Explosive volcanism plays a fundamental role in the exchange of mass and energy between the solid Earth and the oceans and atmosphere. Large-scale silicic eruptions that generate voluminous pyroclastic flows (ignimbrite deposits) represent the largest type of volcanic event known on Earth. Individual eruptions may discharge up to several thousand cubic kilometers of magma during a single event (Chesner et al., 1991). Such events are of great interest, more over, because of their potential for global environmental change (Crowley et al., 1993). Large ignimbrite eruptions occur relatively infrequently (one event every 20,000 yr erupts a volume >1000 km3), but significant uncertainties exist regarding variations in the rate of this type of volcanism on Earth or in a given volcanic province. Just as variations in mid-ocean ridge and plume activity have become the focus of intense study, there is a compelling need to examine long-term variations in volcanism associated with subduction zones, especially considering the potential that such events have for profound societal impact. Recognizing that the Earth's current state is not necessarily typical of all tectonic regimes in the past, it is important to study the long-term geochemical and tectonic evolution of the Earth system.

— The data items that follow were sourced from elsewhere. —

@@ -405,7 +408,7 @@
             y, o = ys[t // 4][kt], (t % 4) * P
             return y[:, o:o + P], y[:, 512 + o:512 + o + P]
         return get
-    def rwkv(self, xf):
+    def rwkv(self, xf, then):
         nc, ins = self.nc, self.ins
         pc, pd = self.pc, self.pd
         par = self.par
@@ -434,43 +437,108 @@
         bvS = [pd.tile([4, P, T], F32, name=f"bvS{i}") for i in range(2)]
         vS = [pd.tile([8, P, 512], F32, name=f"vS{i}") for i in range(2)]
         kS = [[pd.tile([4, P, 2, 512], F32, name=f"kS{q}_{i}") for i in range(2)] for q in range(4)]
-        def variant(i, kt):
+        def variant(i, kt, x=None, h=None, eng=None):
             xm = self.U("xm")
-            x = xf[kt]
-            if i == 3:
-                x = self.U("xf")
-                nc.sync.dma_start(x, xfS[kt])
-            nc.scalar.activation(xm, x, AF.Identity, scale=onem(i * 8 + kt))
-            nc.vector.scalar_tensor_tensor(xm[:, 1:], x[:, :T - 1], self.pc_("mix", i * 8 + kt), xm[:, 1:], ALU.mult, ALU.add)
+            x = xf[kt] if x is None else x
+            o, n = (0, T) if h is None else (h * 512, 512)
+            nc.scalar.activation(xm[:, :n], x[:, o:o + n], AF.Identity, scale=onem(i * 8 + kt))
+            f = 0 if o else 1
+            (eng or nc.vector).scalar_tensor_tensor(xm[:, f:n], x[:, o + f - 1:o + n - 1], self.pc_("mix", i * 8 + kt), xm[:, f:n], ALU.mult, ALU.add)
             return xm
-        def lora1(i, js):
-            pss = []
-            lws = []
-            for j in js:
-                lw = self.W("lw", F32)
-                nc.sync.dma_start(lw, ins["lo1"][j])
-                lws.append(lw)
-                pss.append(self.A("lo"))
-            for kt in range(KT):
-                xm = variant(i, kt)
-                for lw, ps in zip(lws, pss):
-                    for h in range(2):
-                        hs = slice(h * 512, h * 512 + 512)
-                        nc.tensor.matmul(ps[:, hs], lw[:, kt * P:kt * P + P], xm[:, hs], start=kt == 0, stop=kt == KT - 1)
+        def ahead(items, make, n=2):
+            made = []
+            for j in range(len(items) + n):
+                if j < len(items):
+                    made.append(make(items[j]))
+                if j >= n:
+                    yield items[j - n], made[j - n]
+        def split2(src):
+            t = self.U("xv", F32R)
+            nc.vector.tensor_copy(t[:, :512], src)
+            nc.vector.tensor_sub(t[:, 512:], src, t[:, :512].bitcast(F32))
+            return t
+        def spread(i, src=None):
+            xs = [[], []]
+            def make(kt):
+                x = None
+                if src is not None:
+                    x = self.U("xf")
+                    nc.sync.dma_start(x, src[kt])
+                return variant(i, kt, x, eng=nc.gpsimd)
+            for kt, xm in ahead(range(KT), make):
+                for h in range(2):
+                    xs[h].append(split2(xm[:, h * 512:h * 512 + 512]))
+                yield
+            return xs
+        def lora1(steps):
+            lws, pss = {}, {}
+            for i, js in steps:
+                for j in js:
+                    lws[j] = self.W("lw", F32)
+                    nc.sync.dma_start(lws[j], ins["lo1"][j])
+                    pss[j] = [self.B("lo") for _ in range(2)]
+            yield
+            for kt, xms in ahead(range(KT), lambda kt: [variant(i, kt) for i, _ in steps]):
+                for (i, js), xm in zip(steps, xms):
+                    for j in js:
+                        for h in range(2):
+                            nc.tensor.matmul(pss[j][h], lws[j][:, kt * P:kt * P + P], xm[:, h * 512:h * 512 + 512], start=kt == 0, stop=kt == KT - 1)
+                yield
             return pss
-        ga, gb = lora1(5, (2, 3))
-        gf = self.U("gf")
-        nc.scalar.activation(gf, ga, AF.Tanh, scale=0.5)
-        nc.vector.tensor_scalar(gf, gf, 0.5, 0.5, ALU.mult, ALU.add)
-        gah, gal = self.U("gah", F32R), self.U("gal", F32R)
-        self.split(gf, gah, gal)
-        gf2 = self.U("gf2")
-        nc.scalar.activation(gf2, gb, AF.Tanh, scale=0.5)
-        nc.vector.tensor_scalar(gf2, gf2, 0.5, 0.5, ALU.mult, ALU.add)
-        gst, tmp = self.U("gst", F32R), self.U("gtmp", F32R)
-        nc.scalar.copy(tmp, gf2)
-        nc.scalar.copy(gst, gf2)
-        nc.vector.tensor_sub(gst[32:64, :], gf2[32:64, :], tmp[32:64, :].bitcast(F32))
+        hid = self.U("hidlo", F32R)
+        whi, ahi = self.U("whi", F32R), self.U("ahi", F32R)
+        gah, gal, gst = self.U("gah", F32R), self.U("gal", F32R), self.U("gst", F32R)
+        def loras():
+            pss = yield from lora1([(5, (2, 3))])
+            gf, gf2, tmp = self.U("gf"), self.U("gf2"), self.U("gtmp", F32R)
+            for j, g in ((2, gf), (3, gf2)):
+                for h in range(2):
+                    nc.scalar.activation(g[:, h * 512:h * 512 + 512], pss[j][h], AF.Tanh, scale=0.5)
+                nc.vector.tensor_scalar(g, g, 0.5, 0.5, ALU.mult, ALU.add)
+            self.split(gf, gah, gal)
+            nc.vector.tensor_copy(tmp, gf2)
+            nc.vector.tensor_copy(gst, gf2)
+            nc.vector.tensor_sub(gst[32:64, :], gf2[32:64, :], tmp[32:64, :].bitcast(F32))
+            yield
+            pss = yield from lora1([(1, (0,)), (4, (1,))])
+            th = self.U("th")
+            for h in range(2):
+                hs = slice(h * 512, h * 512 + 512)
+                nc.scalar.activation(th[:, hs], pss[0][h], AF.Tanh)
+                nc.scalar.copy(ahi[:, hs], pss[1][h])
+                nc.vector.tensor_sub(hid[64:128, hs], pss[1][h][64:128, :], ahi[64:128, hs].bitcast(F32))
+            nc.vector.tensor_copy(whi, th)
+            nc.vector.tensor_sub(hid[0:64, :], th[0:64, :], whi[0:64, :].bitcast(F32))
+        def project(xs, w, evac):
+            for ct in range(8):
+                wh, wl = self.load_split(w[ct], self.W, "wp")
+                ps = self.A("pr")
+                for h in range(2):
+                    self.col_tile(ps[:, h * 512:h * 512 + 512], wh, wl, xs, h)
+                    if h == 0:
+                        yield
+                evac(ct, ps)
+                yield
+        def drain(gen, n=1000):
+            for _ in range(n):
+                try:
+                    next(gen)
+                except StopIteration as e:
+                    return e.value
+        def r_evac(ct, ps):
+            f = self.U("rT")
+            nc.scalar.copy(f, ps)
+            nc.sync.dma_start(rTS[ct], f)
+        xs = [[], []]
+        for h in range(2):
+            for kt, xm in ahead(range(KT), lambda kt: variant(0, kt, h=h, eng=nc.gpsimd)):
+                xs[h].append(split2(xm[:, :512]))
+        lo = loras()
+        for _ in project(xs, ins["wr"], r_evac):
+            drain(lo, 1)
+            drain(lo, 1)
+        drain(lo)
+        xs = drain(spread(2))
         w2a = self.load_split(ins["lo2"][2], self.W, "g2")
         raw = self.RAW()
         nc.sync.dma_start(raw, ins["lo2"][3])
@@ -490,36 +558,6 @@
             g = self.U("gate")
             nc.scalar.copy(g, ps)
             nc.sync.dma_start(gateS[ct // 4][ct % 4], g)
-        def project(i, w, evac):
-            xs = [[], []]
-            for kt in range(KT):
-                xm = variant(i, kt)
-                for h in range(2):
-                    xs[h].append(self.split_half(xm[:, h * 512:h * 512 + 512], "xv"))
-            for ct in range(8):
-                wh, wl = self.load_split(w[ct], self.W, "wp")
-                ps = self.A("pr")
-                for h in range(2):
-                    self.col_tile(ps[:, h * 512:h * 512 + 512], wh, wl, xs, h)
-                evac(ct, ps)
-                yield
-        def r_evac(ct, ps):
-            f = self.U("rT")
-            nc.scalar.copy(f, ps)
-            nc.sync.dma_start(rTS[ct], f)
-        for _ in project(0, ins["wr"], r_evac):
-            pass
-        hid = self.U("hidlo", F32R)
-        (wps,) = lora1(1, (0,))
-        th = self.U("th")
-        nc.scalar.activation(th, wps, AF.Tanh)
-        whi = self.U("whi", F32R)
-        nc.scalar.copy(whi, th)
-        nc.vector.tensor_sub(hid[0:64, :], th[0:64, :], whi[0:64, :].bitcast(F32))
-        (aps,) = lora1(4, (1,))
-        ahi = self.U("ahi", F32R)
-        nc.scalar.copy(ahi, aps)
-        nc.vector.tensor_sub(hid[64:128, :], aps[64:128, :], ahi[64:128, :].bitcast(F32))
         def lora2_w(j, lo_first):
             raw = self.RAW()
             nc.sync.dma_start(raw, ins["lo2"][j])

Unraveling the land-based record of volcanism in a major ignimbrite province is hampered by the paucity and poor precision of many radiometric age dates, lack of mappable stratigraphic levels, and poor preservation. Major explosive volcanic eruptions are, however, well preserved in the marine environment adjacent to subduction zones as volcanic ash, or tephra layers, interbedded with deep-sea sediments. The marine tephra record is condensed in thickness compared with the terrestrial one, but it is more likely to be complete, and easily dated by biostratigraphic methods and radiometric dating of phenocrysts found in the tephra layers.
Recent drilling during Leg 165 of the Ocean Drilling Program (ODP) in the Caribbean Sea (Fig. 1) yielded more than 2000 tephra layers, with individual layers up to 90 cm thick. This led to the discovery of three major episodes of Cenozoic explosive volcanism (Sigurdsson, Leckie, Acton, et al., 1997). These episodes, one during the early to mid-Miocene, another from the mid- to late Eocene and the earliest one in late Paleocene to early Eocene time, represent periods during which the rate of large-scale ignimbrite-forming eruptions was much greater than at present (Fig. 2). The excellent recovery of this record, in seven holes, allows for the study of the most complete sequence of long-term temporal changes in subduction zone volcanism through the Cenozoic Era. This unique tephra record can be used in order to quantify the nature and rates of volcanism during these three important episodes. In this paper we discuss the Leg 165 tephra record and relate it to the complex history of volcano-tectonic activity at the margins of the Caribbean plate. We also present new 40Ar/39Ar dates of biotite and feldspar crystals from a large number of Caribbean marine tephra layers, to provide further constraints of the timing of volcanism in the region.